Last Sunday, the New York Times ran the best of dozens of stories about how President Obama will behave in the last quarter of his eight years in office. Veteran political reporters Peter Baker and Michael Shear wrote: “As the President’s advisers map out the next two years, they have focused on three broad categories: agenda items he can advance without Congress, legislation that might emerge from a newfound spirit of compromise with Republicans, and issues that Mr. Obama can promote even without hope of passage as a way to frame the party’s core beliefs heading into 2016.” Spinning this message with his usual pungency, long-time adviser David Axelrod declared: “What he can’t do and won’t do is put his feet up on the desk and cross days off the calendar.”

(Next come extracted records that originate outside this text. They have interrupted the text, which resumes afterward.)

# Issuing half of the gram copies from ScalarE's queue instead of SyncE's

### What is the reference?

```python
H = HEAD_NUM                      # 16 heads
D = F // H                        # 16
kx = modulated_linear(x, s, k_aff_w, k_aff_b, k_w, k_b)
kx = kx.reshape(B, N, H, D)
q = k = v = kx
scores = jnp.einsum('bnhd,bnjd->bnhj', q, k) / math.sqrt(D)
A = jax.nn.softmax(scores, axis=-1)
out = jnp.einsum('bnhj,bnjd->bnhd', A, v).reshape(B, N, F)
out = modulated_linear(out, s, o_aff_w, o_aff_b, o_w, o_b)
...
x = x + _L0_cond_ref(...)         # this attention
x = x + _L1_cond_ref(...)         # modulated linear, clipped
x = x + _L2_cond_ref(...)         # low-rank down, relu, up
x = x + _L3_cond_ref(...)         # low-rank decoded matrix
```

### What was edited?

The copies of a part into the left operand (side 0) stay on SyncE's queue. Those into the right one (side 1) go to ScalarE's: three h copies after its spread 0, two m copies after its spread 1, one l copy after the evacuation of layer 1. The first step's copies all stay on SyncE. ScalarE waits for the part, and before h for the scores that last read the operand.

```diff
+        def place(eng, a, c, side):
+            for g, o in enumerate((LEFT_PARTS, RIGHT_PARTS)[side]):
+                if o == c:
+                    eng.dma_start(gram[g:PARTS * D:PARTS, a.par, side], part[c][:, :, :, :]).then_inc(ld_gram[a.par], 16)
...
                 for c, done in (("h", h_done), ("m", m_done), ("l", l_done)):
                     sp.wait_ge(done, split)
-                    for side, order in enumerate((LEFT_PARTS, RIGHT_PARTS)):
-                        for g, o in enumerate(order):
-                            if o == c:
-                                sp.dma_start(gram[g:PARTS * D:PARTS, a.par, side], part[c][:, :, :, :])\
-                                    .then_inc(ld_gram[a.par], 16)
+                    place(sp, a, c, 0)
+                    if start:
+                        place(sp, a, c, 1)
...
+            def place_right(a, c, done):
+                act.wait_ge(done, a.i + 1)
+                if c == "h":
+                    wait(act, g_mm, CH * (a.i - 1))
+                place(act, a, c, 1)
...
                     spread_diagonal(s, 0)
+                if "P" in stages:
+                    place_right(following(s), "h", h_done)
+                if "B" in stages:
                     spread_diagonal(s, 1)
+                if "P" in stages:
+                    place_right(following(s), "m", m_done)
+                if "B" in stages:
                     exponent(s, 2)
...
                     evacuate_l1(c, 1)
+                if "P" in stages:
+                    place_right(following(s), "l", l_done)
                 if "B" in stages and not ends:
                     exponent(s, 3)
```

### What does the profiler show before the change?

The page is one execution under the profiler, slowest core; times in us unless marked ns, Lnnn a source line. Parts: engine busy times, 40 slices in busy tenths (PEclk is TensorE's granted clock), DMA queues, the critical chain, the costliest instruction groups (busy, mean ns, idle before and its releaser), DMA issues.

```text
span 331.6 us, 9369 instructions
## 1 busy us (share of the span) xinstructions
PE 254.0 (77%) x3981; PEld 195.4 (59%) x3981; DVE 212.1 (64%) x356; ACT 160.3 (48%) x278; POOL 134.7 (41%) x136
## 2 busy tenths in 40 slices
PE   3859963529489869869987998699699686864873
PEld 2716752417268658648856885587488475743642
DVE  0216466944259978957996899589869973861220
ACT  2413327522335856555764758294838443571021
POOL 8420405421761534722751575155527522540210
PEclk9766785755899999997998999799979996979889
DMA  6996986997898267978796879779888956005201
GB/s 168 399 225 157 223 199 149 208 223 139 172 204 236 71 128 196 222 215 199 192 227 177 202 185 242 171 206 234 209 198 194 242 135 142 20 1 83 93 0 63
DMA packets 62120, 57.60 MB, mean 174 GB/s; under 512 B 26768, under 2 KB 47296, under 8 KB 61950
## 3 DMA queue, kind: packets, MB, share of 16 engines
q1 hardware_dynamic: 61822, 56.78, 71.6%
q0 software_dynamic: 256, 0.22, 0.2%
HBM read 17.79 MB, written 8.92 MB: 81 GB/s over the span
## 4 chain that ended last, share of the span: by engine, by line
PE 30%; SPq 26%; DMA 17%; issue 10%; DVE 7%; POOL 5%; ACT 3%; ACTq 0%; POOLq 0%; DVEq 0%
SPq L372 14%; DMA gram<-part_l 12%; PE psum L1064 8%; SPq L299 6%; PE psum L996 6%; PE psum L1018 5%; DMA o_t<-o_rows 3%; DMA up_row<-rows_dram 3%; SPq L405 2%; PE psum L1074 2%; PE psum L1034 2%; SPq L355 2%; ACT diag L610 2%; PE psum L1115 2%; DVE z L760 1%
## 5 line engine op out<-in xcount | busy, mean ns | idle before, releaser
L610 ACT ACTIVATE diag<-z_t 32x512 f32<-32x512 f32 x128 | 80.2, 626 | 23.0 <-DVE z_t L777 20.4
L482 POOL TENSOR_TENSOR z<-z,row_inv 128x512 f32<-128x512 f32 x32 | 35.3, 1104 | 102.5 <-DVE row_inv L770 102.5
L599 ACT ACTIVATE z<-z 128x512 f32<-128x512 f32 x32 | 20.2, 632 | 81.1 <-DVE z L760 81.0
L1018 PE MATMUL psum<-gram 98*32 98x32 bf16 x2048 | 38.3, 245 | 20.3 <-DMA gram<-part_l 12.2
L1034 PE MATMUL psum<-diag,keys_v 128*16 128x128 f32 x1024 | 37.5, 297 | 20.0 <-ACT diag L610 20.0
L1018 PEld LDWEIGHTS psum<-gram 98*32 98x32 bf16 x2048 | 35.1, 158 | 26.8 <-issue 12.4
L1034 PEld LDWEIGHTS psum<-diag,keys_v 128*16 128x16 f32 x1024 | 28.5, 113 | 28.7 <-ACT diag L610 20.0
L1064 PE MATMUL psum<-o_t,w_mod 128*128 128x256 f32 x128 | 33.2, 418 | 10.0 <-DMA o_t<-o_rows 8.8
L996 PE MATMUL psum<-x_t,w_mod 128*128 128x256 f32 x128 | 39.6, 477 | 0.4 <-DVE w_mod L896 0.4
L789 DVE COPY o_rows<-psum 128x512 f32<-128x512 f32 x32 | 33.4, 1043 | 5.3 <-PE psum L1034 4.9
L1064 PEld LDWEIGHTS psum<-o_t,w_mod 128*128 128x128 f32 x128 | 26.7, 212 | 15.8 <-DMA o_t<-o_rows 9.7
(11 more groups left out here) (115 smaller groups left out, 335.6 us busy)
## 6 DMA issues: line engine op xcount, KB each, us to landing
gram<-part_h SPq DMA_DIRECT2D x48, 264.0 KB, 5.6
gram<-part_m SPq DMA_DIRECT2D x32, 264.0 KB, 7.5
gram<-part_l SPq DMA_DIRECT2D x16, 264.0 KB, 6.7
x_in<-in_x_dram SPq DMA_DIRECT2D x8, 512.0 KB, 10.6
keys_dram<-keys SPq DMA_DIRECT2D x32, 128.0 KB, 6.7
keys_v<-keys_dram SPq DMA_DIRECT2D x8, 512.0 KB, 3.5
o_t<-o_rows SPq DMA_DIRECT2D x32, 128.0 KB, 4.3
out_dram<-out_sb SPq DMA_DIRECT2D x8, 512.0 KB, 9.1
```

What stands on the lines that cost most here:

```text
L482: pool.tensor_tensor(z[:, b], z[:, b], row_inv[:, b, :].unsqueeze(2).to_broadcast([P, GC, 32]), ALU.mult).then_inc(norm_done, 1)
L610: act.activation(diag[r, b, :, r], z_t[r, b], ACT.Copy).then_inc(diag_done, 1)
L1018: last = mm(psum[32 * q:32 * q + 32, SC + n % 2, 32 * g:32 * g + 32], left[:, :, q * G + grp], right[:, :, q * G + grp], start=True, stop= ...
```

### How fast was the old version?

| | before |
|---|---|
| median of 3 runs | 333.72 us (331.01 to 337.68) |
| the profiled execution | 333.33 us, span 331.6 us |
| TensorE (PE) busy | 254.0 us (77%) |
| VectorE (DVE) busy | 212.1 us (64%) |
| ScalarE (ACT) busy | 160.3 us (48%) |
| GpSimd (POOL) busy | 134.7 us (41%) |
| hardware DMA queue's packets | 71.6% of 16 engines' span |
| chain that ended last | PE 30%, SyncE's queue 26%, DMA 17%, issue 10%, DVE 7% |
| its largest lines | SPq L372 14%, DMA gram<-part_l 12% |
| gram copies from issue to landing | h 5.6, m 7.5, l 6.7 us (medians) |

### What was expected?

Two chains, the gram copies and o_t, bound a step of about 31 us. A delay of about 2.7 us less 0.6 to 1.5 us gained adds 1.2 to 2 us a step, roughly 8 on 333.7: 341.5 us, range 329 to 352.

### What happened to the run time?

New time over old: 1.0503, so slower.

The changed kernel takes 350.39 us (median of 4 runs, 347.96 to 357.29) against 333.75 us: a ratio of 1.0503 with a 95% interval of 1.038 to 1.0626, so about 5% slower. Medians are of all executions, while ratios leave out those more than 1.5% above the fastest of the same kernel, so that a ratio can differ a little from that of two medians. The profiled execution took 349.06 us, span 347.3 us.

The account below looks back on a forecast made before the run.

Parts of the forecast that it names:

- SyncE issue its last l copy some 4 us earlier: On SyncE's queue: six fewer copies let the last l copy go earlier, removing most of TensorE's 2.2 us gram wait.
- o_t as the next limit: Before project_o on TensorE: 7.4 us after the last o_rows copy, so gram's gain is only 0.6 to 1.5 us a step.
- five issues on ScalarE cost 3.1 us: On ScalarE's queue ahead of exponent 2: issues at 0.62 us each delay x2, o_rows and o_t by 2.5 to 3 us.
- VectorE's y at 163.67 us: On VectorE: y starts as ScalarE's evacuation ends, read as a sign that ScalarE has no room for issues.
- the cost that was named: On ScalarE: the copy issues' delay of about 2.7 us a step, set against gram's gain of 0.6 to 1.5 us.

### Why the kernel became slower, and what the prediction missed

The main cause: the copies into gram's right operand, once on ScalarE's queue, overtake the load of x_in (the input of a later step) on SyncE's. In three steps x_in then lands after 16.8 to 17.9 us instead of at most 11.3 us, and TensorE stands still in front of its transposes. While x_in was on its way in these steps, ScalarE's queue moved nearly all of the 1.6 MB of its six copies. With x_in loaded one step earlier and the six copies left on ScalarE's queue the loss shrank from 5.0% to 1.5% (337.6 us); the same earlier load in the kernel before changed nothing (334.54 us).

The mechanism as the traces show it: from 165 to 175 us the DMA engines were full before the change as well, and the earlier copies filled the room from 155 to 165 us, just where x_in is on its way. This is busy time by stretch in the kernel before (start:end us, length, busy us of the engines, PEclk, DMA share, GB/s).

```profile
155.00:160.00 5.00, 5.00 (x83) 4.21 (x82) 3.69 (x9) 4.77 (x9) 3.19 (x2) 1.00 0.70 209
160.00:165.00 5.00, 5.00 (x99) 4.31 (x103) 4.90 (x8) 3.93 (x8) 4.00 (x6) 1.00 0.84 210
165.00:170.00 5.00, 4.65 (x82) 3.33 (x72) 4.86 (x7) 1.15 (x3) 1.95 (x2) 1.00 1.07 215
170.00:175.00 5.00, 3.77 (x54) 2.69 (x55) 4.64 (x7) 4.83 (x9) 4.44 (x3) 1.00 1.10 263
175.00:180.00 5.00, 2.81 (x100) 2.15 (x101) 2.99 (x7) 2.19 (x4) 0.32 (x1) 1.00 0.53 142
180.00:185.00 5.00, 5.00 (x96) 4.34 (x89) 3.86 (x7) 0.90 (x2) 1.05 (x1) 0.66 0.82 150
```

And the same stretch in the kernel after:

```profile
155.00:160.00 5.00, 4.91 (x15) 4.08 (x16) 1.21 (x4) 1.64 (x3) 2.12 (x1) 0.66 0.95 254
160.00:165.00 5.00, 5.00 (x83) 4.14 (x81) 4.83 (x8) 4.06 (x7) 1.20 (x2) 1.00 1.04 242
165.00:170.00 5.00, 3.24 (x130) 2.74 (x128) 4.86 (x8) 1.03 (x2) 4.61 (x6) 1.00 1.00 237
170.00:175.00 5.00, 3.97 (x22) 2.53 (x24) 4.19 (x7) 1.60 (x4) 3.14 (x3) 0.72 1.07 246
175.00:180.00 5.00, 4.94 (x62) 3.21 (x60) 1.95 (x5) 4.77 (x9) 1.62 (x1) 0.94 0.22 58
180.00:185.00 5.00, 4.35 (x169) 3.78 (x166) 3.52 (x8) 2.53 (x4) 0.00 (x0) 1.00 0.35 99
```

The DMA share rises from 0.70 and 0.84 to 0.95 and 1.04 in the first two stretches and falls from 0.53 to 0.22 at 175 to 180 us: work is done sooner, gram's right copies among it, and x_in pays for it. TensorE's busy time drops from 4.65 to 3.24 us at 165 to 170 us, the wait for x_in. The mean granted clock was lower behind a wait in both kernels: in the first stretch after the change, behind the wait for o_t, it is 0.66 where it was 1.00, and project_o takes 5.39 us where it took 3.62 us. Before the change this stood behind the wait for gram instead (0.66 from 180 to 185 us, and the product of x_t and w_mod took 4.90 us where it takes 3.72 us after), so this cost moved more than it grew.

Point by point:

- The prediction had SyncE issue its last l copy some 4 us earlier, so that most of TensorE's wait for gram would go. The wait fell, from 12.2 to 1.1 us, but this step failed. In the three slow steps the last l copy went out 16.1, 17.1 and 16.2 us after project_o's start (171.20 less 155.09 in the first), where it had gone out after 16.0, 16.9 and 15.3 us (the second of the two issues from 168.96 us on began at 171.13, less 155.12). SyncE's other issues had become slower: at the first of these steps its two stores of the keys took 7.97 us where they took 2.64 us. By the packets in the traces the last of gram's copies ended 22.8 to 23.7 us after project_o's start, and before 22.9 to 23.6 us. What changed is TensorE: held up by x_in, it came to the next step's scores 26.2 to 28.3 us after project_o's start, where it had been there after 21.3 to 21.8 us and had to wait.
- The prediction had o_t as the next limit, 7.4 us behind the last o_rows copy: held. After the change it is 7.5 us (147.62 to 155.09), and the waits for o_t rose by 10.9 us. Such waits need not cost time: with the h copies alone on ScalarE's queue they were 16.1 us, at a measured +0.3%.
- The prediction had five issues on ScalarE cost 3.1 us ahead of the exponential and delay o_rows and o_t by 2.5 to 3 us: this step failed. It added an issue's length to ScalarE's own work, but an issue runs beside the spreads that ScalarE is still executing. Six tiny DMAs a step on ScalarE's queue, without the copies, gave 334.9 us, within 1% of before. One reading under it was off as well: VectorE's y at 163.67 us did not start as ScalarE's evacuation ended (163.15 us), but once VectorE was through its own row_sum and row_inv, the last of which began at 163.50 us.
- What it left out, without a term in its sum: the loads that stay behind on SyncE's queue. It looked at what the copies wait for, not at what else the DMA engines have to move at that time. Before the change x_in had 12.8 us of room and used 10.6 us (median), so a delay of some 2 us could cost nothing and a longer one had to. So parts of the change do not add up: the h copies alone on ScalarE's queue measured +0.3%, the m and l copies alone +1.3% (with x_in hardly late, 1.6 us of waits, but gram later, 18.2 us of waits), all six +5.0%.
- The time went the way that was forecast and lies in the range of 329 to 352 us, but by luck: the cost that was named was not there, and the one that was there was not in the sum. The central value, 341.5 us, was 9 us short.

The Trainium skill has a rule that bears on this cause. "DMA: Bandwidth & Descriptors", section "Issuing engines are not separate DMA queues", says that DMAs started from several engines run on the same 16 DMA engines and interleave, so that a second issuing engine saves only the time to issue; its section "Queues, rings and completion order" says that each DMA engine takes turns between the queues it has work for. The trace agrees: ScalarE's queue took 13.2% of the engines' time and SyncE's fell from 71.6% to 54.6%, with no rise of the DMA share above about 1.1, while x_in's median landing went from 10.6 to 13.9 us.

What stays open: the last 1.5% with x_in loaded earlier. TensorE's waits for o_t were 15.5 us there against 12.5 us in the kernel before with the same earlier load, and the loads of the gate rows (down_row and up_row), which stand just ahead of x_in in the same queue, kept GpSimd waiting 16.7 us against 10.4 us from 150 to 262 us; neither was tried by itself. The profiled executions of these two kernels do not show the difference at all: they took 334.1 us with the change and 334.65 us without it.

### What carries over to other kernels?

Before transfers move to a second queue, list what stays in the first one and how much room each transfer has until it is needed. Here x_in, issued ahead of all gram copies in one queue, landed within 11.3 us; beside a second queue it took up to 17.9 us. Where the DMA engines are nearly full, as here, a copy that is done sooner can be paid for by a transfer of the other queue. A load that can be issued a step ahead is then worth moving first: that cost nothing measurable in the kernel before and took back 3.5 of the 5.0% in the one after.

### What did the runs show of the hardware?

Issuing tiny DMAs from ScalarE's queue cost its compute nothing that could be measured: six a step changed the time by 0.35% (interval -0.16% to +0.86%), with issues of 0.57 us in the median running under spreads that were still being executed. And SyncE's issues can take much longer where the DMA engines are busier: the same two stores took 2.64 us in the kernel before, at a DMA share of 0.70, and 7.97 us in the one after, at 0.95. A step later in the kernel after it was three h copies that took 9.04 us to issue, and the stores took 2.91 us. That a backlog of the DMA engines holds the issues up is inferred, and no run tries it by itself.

The world is unlikely to leave the President any space for malingering, and his most vehement congressional critics are likely to attack him with such fervor that the faint path toward legislative compromise vanishes. Given these harsh realities, what the President can and should do to build an affirmative legacy is to accomplish well-organized executive actions that would protect public health, ensure the safety of workers and consumers, and preserve the environment.

His harshest congressional critics are only marginally relevant to such an initiative. They’ll keep screeching about the outrage of the Obama Imperial Presidency, and may even get their act together to pass appropriations riders to kill executive actions they intensely dislike. With his veto pen at the ready, though, the President has the power to drive right through such obstacles, earning applause from every quarter except the regulated industries that already treat him with disdain.

Today, CPR is releasing a comprehensive new Issue Alert that sets out an affirmative agenda of the 13 essential regulatory actions the Obama Administration could and should accomplish with the active participation of EPA Administrator Gina McCarthy, FDA Commissioner Margaret Hamburg, DOL Secretary Thomas Perez, DOT Secretary Anthony Foxx, and under the leadership of a specially appointed senior White House point person. The Issue Alert, entitled Barack Obama’s Path to Progress in 2015-16: Thirteen Essential Regulatory Actions, explains how President Obama could save tens of thousands of lives lost annually as a result of harmful air pollution, avoid crippling diseases from asthma to severe food poisoning, protect children as young as twelve from tobacco poisoning, clear the lungs of hundreds of thousands of workers who needlessly inhale sharp particles of silica dust, and restore America’s great waters now plagued by ruinous dead zones.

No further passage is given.